Step 1. Create a test table and insert data.
CREATE TABLE event(uid string, event string, ds date);INSERT INTO event VALUES
("user1", "pay", "2022-05-01"),
("user1", "login", "2022-05-01"),
("user1", "pay", "2022-05-02"),
("user1", "login", "2022-05-02"),
("user2", "login", "2022-05-01"),
("user3", "login", "2022-05-02"),
("user3", "pay", "2022-05-03"),
("user3", "pay", "2022-05-04");Sample data:
+-------+-------+------------+
| uid | event | ds |
+-------+-------+------------+
| user1 | login | 2022-05-01 |
| user1 | pay | 2022-05-01 |
| user1 | login | 2022-05-02 |
| user1 | pay | 2022-05-02 |
| user2 | login | 2022-05-01 |
| user3 | login | 2022-05-02 |
| user3 | pay | 2022-05-03 |
| user3 | pay | 2022-05-04 |
+-------+-------+------------+Step 2. Compute per-user retention status.
SELECT
uid,
r
FROM (
SELECT
uid,
retention_range_count(
event = 'login', -- Activation event
event = 'pay', -- Retention event
ds,
array(1, 2) -- Track day-1 and day-2 retention
) AS r
FROM event
GROUP BY uid
) AS t
ORDER BY uid;Sample result:
+-------+-----------------------------+
| uid | r |
+-------+-----------------------------+
| user1 | [[738642,0,0],[738641,1,0]] |
| user2 | [[738641,0,0]] |
| user3 | [[738642,1,1]] |
+-------+-----------------------------+Each inner array contains [start_date_as_days, day1_retained, day2_retained]. For example, user3 logged in on May 2 (day number 738642) and made a payment on both May 3 (day 1) and May 4 (day 2).
Step 3. Aggregate to get daily retention rates across all users.
SELECT
from_days(u[1]) AS ds,
u[3] / u[2] AS retention_d1,
u[4] / u[2] AS retention_d2
FROM (
SELECT retention_range_sum(r) AS r
FROM (
SELECT
uid,
retention_range_count(
event = 'login',
event = 'pay',
ds,
array(1, 2)
) AS r
FROM event
GROUP BY uid
) AS t
ORDER BY uid
) AS r,
unnest(r.r) AS t(u);Sample result:
+------------+--------------+--------------+
| ds | retention_d1 | retention_d2 |
+------------+--------------+--------------+
| 2022-05-02 | 0.5 | 0.5 |
| 2022-05-01 | 0.5 | 0.0 |
+------------+--------------+--------------+On May 1, two users logged in (user1 and user2).
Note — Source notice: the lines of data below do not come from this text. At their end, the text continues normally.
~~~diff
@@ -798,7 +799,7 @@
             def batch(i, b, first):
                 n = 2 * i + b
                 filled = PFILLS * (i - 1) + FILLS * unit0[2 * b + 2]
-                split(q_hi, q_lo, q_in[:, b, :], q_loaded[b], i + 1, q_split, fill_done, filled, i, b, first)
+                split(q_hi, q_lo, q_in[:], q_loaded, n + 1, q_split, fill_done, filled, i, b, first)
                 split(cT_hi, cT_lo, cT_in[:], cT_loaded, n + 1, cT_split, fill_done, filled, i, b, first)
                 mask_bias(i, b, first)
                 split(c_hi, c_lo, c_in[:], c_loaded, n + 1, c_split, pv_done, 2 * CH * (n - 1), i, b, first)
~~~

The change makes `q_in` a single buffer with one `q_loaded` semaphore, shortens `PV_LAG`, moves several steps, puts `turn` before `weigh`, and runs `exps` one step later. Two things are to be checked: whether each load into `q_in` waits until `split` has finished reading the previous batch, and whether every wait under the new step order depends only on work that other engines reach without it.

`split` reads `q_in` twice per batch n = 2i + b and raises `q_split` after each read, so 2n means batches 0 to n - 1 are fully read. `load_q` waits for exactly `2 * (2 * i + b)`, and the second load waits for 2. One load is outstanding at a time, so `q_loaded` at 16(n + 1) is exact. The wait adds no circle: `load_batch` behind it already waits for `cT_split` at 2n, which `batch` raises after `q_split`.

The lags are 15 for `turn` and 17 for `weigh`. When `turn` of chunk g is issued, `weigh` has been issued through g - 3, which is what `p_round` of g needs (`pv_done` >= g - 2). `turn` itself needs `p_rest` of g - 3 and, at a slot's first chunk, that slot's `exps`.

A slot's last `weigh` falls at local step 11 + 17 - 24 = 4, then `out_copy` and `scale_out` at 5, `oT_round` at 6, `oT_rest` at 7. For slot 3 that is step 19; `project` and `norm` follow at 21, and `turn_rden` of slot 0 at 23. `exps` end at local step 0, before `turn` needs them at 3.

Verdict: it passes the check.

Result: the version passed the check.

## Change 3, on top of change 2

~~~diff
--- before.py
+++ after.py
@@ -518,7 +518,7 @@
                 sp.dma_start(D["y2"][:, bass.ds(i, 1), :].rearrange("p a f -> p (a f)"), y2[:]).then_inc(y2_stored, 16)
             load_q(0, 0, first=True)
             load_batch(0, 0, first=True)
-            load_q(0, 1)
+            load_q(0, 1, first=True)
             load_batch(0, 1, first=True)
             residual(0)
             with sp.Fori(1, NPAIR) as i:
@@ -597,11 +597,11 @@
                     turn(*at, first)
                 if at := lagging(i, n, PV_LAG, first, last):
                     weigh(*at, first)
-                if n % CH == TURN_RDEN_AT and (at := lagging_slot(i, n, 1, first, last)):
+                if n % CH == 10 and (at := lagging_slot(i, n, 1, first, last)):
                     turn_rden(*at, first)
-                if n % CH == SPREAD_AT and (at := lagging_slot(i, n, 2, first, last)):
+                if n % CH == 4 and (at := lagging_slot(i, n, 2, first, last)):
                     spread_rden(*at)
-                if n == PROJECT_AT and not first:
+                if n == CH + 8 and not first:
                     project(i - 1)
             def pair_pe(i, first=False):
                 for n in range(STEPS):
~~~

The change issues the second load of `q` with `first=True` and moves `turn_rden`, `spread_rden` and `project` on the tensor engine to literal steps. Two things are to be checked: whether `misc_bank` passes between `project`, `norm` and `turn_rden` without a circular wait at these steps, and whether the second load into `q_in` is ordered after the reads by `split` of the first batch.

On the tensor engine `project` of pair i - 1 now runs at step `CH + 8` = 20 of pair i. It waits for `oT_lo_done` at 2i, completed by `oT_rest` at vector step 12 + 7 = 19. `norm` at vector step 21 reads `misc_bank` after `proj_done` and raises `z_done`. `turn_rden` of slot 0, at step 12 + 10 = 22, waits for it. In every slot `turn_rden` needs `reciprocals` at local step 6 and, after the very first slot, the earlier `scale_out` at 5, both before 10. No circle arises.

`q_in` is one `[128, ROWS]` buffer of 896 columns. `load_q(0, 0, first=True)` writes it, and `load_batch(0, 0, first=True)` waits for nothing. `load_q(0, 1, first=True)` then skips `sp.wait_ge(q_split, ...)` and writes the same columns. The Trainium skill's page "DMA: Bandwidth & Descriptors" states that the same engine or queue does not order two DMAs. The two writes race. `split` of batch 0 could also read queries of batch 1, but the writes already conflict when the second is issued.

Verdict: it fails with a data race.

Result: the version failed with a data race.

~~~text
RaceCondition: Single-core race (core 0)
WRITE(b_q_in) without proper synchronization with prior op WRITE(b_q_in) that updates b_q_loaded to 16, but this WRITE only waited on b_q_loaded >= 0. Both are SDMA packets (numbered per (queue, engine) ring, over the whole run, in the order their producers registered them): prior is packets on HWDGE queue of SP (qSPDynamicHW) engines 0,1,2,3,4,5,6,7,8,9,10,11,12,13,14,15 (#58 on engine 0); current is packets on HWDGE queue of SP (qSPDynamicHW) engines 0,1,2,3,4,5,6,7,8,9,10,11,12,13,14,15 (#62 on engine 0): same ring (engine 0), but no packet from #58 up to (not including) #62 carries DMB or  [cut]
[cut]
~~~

Only user1 paid on May 2 (day 1 after activation), so day-1 retention for May 1 is 0.5. Neither user paid on May 3 (day 2 after activation), so day-2 retention for May 1 is 0.0. On May 2, two users logged in (user1 and user3). Both paid within the next two days, so both day-1 and day-2 retention are 0.5 for users who activated on May 2.